Birchie’s bright eyes were on me now, alive and clever and thoroughly her own. Her dry hands patted at me, like I was a sad dog or a baby.
“Oh, honey,” she said, her tone echoing Wattie’s. “I’m not sick. I’m only dying.”
Then she took my hand and led me up the stairs into the house.
5
“You know what you have to do,” said Rachel in her kind-but-firm voice.
I’d had to call anyway to tell her we’d arrived safe. While I had her, I asked her to type “Lewy bodies” into Google. I’d already done it, sitting down at the desk the second I was alone in my room and booting up the old laptop I’d brought for Lavender, but it had been a mistake. The facts were laid out in such plain black font, stark against the website’s white background. Scary phrases seemed to bold themselves and fill my field of vision. Cognitive decline. Hallucinating animals or people. Anxiety. Dementia. When I’d gotten to Advances inexorably to death, I’d snapped the laptop closed with more force than was good for it. Then I’d dialed my stepsister.
“I haven’t made any decisions,” I told Rachel, but my voice sounded faint. Well, good. Lavender was rustling around in the tower room next door, and the sounds of her unpacking reminded me how thin the walls were. I didn’t want Birchie or Wattie overhearing. “I haven’t even talked to Birchie’s doctors yet.”
“I know this feels like you’re moving fast, but sweetie, no,” Rachel said. “Not to be judgey, but you’ve been worried about Birchie and Wattie’s living situation for a good ten years now. You let it slide and slide, and now you need to declare a state of emergency. Lewy bodies are frosting on a whole bad cake. You need to be firm with them.”
I moved the closed laptop out of the way and pulled my sketchbook toward me. It had a pencil stuck down in the spiral binding, and I wrestled it out. I usually found myself doodling when I was on the phone. Or under stress. The pad was open to a simple drawing of Violence, leaping. Her knives were out. I drew a boogery shape in front of her, long and lumpy, as I spoke.
“I know, but, Rachel, this is Birchie. She’s so freakin’ invincible.”
It seemed wrong that the banal rules of aging and the body would apply to Birchie. Rules never had before; she was a legend, and she came from legends. Her grandfather had founded the town, her father had steered it intact through the Great Depression, and Birchie herself had saved it again in 1957.

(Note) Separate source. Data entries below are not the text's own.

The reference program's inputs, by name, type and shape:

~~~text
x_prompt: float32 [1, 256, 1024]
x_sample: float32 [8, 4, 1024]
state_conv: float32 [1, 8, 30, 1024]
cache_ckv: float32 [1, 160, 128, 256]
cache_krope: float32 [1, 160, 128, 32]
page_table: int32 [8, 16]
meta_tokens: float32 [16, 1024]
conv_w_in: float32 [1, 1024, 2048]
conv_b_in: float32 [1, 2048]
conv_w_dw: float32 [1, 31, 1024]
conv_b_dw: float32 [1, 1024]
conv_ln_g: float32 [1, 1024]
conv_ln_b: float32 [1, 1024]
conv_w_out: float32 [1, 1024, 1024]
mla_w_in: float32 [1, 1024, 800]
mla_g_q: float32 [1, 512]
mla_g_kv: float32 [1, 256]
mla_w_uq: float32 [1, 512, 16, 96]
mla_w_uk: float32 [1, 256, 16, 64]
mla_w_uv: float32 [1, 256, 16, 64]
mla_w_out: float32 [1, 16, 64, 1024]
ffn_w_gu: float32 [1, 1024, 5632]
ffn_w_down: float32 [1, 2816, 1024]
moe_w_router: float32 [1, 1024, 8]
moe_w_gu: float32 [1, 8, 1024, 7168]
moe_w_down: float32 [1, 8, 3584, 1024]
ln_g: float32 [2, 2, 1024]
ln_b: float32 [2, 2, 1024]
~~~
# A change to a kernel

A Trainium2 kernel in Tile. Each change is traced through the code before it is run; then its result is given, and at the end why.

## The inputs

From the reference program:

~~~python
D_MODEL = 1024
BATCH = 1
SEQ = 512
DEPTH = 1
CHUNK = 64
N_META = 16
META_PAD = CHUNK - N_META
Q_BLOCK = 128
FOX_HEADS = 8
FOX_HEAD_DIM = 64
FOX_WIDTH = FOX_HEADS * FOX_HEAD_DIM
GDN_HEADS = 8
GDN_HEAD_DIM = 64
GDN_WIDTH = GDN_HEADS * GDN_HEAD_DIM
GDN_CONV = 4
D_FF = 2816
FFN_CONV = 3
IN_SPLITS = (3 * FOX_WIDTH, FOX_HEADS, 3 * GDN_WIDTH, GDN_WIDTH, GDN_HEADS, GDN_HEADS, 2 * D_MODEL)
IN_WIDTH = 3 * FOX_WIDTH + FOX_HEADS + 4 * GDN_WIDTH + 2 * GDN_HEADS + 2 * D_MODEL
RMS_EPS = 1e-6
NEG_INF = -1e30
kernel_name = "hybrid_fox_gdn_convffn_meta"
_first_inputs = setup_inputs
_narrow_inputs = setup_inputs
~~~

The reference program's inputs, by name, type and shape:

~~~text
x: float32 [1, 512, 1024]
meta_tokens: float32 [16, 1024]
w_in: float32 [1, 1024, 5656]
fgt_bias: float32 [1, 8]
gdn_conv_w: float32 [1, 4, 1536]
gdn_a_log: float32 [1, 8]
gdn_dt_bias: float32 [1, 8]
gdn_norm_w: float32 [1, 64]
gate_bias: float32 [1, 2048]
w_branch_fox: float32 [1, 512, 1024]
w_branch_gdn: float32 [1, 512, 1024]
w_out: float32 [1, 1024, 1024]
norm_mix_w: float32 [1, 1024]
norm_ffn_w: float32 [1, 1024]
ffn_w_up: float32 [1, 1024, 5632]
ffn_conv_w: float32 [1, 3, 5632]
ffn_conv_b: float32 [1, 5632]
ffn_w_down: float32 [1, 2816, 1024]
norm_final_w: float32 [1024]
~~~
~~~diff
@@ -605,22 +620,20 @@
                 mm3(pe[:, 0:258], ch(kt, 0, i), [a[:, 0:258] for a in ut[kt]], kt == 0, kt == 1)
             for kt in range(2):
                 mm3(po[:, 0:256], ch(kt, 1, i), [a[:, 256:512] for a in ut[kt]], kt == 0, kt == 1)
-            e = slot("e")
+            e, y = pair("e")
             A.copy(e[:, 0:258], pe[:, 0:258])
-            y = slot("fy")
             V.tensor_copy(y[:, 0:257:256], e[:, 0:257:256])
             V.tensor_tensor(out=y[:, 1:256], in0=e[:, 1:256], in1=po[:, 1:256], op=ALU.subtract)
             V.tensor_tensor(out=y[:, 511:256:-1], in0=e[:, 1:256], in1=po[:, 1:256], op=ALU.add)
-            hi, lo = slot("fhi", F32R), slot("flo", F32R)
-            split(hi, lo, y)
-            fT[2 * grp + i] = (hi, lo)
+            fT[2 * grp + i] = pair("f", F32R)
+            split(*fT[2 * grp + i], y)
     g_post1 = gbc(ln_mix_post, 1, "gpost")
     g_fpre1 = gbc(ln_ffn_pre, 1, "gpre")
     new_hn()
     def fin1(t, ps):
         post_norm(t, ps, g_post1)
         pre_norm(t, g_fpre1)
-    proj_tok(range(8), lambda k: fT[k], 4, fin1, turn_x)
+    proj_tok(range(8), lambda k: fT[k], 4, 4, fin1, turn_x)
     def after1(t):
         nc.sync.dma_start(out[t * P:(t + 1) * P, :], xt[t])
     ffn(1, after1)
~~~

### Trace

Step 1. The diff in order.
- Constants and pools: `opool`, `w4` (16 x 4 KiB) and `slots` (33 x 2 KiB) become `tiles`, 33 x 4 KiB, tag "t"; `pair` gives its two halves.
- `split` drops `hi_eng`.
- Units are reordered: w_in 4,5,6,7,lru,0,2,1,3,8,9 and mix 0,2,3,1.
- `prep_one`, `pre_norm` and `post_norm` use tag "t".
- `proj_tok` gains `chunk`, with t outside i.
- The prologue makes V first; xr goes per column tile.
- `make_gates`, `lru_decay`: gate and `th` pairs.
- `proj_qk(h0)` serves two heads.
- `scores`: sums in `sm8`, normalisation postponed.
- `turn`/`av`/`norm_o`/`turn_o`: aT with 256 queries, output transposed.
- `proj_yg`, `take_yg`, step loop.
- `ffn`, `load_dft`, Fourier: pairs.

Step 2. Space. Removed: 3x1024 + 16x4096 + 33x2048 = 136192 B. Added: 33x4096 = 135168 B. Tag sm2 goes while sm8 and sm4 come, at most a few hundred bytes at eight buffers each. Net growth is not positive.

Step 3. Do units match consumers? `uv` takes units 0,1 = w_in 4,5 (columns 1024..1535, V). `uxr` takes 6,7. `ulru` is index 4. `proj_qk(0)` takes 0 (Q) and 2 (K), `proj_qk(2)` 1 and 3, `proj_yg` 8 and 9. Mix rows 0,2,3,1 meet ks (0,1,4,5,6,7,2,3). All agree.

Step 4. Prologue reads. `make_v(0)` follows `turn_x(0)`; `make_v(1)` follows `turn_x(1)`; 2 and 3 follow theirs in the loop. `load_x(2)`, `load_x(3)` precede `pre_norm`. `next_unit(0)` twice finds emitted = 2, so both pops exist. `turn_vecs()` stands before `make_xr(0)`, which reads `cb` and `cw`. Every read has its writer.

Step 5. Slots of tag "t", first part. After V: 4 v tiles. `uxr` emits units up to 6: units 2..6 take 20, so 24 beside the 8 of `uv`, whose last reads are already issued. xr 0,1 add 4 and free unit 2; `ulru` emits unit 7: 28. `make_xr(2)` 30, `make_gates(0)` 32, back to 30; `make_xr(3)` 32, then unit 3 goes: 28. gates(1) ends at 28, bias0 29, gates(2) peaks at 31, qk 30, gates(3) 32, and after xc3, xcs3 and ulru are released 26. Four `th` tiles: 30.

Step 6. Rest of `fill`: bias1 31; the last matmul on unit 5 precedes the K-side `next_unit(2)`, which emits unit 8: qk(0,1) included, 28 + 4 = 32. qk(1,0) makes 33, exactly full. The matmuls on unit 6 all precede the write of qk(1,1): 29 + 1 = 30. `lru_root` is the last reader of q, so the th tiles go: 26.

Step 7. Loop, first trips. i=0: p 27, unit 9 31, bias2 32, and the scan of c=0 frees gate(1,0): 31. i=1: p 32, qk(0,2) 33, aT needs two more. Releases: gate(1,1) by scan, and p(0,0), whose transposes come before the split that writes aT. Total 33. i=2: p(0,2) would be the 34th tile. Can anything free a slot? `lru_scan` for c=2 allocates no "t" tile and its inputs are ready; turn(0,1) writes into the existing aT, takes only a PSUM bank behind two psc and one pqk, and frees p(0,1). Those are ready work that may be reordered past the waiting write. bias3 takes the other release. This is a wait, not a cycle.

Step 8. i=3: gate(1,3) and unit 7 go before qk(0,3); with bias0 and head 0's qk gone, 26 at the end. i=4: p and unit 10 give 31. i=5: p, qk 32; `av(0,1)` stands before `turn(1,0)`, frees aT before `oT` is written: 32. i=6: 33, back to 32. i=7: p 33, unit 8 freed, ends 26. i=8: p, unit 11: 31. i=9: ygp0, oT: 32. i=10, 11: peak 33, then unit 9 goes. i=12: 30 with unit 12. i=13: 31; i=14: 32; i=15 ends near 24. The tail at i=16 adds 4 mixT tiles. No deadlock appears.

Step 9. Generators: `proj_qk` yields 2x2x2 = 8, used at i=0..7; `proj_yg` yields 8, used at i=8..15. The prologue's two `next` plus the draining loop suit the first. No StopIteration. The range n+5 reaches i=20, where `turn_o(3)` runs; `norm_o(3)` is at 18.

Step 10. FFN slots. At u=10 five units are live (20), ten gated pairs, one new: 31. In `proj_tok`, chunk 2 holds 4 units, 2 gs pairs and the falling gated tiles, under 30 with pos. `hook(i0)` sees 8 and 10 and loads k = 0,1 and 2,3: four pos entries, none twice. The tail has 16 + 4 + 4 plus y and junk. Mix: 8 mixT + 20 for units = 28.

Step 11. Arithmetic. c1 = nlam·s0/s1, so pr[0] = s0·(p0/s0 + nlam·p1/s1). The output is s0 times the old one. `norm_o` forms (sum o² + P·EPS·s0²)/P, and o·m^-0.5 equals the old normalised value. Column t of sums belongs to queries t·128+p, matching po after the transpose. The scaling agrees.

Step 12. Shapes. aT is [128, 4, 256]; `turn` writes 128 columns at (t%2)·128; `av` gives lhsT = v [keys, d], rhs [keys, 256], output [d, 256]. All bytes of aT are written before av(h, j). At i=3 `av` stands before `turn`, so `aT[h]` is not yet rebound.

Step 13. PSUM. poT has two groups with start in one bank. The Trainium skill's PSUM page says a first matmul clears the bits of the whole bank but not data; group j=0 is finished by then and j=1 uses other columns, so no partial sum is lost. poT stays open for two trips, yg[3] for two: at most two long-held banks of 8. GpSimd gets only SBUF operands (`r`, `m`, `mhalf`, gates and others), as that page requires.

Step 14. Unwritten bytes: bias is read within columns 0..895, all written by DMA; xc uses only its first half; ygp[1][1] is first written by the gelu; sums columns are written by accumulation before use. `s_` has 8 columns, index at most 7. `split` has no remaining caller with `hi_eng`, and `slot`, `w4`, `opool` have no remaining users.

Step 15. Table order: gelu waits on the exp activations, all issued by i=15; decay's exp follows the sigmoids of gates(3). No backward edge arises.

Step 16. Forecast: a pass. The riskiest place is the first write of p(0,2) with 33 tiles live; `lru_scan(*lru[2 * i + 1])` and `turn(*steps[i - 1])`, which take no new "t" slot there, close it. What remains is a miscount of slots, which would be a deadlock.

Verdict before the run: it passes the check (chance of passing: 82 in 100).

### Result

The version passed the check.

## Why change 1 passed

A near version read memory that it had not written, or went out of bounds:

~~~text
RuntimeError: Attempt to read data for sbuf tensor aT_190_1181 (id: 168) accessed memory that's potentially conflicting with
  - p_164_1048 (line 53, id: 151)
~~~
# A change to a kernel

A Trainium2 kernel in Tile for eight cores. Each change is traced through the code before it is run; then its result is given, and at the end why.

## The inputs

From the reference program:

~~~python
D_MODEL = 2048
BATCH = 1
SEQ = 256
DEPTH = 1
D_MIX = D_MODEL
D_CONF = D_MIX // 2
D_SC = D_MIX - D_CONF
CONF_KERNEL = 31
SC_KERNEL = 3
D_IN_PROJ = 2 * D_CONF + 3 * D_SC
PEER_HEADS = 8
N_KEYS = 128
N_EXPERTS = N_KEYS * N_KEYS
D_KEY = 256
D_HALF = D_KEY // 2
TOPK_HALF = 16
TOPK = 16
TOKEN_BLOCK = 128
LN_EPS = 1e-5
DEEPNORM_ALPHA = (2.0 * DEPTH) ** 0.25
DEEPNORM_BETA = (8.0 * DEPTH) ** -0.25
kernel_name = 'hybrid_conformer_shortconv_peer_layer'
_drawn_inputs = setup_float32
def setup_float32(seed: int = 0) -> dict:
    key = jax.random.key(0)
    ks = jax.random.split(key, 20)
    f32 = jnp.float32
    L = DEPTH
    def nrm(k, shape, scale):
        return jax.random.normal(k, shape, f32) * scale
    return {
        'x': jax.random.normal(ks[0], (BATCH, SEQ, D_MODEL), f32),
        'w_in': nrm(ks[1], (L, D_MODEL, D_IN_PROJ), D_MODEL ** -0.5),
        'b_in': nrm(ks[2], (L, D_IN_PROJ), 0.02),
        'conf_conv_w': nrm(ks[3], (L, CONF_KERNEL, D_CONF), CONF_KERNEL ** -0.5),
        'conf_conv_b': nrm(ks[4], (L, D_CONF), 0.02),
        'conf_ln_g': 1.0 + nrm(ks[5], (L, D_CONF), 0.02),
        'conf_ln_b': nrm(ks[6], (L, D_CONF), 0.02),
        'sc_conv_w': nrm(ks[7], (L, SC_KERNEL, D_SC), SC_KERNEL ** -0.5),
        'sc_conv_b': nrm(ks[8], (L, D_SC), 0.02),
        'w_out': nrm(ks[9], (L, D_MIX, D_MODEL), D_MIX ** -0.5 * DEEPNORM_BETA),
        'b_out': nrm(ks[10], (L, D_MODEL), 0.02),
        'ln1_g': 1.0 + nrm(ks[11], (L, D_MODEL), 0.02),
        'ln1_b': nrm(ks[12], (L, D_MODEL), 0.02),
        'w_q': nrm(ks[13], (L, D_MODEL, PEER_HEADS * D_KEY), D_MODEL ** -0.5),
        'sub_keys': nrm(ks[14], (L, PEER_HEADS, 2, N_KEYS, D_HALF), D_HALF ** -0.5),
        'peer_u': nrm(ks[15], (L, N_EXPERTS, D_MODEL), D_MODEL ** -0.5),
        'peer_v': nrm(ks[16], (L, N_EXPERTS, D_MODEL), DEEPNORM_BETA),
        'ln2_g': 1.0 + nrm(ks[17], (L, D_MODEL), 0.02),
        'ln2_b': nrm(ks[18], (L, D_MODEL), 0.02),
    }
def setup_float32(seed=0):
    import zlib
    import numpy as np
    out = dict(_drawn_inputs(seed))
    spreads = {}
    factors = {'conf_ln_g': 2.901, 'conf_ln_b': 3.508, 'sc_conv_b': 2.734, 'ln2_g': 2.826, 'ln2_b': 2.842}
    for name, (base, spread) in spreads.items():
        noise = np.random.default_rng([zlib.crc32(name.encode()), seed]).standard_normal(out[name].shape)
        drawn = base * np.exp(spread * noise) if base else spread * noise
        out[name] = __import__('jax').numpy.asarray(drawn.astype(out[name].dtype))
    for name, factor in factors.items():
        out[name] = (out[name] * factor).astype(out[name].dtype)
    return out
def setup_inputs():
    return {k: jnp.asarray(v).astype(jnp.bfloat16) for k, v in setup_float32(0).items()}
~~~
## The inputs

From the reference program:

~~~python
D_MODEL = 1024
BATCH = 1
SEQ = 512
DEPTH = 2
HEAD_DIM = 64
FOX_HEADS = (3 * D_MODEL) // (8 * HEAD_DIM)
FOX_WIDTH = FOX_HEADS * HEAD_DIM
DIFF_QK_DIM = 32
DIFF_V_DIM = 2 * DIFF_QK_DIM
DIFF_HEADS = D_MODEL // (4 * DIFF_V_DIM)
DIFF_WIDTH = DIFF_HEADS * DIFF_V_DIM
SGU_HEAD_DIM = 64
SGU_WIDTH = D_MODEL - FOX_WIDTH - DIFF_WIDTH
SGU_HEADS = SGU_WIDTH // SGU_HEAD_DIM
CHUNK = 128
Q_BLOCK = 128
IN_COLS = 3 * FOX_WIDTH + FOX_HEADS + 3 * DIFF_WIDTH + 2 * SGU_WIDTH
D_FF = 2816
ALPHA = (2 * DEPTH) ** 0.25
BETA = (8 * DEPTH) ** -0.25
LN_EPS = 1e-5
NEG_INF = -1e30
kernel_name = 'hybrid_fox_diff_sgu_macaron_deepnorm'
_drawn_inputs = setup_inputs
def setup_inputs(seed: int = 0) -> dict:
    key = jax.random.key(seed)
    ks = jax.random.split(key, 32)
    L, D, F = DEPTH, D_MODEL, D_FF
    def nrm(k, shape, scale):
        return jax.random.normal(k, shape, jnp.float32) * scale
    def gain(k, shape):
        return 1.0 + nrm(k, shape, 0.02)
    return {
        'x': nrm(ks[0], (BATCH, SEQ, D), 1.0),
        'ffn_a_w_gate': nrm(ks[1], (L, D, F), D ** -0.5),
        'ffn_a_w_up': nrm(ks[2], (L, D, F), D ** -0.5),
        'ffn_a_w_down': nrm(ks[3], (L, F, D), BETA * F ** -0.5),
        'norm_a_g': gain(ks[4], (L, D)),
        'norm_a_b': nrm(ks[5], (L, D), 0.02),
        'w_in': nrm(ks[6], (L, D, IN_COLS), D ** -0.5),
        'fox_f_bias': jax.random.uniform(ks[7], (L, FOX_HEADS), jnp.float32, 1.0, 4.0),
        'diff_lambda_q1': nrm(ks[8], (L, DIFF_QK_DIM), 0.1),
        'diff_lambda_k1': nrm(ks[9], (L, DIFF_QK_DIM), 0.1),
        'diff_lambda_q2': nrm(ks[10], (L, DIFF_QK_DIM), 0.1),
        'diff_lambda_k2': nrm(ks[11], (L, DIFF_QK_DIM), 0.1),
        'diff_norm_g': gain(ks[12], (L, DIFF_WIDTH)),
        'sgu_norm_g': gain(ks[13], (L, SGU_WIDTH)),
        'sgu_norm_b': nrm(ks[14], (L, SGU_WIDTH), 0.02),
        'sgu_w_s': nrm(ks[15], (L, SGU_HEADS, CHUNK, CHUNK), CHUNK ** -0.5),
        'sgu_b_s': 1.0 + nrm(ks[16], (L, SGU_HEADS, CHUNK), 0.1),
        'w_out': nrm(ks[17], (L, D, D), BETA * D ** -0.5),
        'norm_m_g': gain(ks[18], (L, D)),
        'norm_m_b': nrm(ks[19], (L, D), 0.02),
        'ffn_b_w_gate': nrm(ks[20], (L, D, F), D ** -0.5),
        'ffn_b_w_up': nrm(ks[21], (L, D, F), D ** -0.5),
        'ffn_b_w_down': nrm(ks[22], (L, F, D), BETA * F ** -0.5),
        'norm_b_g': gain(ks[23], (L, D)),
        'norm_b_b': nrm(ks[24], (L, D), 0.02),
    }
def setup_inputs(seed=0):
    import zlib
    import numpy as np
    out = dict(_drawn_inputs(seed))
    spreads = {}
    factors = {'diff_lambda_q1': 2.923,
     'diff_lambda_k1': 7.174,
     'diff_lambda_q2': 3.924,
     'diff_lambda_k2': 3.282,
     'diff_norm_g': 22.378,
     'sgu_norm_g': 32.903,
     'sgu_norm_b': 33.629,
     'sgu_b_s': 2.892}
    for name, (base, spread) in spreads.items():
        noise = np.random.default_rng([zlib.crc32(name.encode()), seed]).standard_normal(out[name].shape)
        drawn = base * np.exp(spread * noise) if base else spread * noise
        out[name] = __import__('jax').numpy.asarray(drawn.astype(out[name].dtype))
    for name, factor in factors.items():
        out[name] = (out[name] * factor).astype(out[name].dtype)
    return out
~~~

That summer Ellis Birch left abruptly for Charleston in a swirl of rumors that the family fortune was in jeopardy. An embezzler at the investment firm, some folks said, or trouble at the overseas bank where, rumor had it, Birches still kept their blockading money.
“Them Birches din’t diversify,” Jelly Mack had said, with such a combination of ill-concealed relish and total ignorance of the definition of “diversify” that the remark had become famous. The local old folks still said it back and forth, chuckling, though Jelly had been dead now twenty years.
At the time it had not been funny. Most jobs in Birchville proper were tied in some way to Birch money, and the family owned most of the square. The rents could be considered acts of charity; they kept our downtown thriving.
Ellis Birch died of a massive heart attack right after arriving in Charleston, which made the rumor mill go even crazier. The sky was falling, and for the first time folks started asking what would Emily Birch do? She was thirty, and stout, and still unmarried. She’d had suitors as a girl, but no one good enough in Ellis Birch’s proud, paternal eyes. He had discouraged them, which was a euphemism. One of the Mack boys had been discouraged all the way to the state line.